= Rare Dementia Support =

UK-based support service

Rare Dementia Support (RDS) is a UK-based support service for people affected by rare dementias, provided by the UCL Dementia Research Centre (DRC) at the UCL Queen Square Institute of Neurology and funded by The National Brain Appeal. Described by the
National Brain Appeal as a global model of how best to support those living with a rare dementia, it supports over 8,000 members across seven rare dementia conditions, offering free information, advice, and support from pre-diagnosis through to post-bereavement care.

==History==
Rare Dementia Support originated as a single nurse-led support group founded in 1994 at the UCL Dementia Research Centre, initially serving people affected by frontotemporal dementia (FTD), then known as Pick's disease. The group's work was closely linked to clinical practice at the DRC.

Carol Jennings, the Alzheimer's disease campaigner whose family's involvement in research led to the discovery of the London Mutation, served as an early support adviser to the group in the mid-1990s, working alongside Penelope Roques and Jill Walton, years before the organisation formally came into existence.

The support group expanded over subsequent years. The Myrtle Ellis Fund, established by a supporter of The National Brain Appeal, extended provision to people living with posterior cortical atrophy (PCA). With additional funding from The National Brain Appeal and The Discworld Foundation, the FTD support group and the Myrtle Ellis Fund merged, bringing together support for five conditions: FTD, familial FTD (fFTD), PCA, primary progressive aphasia (PPA), and familial Alzheimer's disease (FAD).

In 2015, the UCL Dementia Research Centre and The National Brain Appeal established an advisory committee to provide strategic direction across the support groups. The fund for the unified organisation was launched on Rare Disease Day, 29 February 2016. A Lewy body dementia (LBD) support group was incorporated in 2018, and a Young-onset Alzheimer's disease (YOAD) support group was launched in 2021.

==Services==
RDS supports people affected by seven rare dementias: familial Alzheimer's disease (FAD), frontotemporal dementia (FTD), familial frontotemporal dementia (fFTD), posterior cortical atrophy (PCA), primary progressive aphasia (PPA), Lewy body dementia (LBD), and Young-onset Alzheimer's disease (YOAD). A dedicated Direct Support Team provides free information, advice, and support for members, and the organisation runs around 16 support groups in London and 30 regionally.

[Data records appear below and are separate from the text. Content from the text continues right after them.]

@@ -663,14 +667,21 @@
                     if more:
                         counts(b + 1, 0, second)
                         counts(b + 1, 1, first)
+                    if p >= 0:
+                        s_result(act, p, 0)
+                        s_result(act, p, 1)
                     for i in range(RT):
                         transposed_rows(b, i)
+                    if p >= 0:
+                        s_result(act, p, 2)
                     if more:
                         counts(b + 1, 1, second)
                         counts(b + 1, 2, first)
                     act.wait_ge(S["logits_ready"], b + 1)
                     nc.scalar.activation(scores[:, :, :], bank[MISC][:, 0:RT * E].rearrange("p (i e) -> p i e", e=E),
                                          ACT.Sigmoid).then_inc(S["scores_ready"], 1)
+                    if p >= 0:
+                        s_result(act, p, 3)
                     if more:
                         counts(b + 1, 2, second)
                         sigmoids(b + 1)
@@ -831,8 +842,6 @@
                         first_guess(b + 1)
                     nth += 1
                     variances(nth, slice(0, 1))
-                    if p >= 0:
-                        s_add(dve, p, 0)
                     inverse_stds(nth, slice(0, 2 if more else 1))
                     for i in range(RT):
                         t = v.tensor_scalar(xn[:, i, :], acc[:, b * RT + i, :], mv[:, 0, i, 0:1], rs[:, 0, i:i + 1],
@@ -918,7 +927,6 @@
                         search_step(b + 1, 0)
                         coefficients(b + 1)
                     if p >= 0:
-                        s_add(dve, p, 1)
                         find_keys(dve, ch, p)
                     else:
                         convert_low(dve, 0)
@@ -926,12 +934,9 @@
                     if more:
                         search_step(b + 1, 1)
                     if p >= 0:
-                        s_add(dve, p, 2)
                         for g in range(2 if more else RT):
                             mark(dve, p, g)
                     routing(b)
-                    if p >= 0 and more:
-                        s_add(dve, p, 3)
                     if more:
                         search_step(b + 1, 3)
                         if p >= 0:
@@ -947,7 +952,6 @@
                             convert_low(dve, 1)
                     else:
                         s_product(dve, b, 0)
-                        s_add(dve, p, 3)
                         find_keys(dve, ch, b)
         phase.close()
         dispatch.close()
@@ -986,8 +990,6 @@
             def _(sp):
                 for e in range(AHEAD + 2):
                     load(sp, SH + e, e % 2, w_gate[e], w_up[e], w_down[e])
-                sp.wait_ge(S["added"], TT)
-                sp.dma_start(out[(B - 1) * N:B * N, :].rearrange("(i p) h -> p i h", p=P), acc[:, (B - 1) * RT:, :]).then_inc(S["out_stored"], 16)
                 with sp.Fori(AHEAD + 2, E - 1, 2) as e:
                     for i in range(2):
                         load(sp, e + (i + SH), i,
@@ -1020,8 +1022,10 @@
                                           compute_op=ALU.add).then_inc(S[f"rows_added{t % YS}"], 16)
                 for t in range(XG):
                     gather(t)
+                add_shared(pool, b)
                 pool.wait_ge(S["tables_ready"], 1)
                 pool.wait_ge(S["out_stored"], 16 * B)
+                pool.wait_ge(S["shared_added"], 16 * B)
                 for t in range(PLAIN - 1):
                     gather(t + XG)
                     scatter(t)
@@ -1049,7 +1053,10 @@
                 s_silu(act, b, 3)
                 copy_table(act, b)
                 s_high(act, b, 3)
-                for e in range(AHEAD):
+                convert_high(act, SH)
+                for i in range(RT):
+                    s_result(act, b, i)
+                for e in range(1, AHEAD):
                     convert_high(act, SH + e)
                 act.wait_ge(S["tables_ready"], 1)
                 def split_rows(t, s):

RDS was the subject of a major research programme funded by the Economic and Social Research Council (ESRC), part of UK Research and Innovation, awarded £3,801,333 for the period 2019 to 2024 (project reference ES/S010467/1). Led by Professor Sebastian Crutch at the UCL Institute of Neurology, the study examined the value and effectiveness of multicomponent support groups for people living with rare dementias, including telephone-based interviews with over 1,000 RDS members across the UK and Canada, a longitudinal follow-up study, and the development of an online video-based support forum for carers of people with frontotemporal dementia.

In 2021, RDS received a Disruption Award from The Dementia Trust for a project led by Dr Chris Hardy of the UCL Institute of Neurology, redefining expertise in rare dementia through recorded conversations between clinical specialists and people with lived experience of rare dementias.

==The Hilary and Galen Weston Rare Dementia Support Centre==
The National Brain Appeal led a £9.9 million capital appeal to establish a permanent specialist centre for people with rare forms of dementia in Woburn Square, central London, in partnership with UCL. The purchase of two interconnected buildings was made possible by a £2.7 million donation from The Hilary and Galen Weston Foundation, with further support from the Garfield Weston Foundation, Iceland Foods Charitable Foundation, the Wolfson Foundation, the B&H Foundation, Rosetrees Trust, Alzheimer's Society, and UCLH Charity.

In recognition of its founding donation, the centre was named The Hilary and Galen Weston Rare Dementia Support Centre. Professor Nick Fox, co-director of the centre, described it as "a world-first," noting that rare dementias are "significantly under-served by existing services."

The centre is undergoing redevelopment based on dementia-friendly design principles, creating a welcoming environment with a substantial kitchen at its heart, lounge areas for larger group discussions, smaller consultation rooms, and dedicated spaces for physical, artistic and cultural activities. In its first year after opening, RDS anticipates nearly 10,000 unique visits to the centre.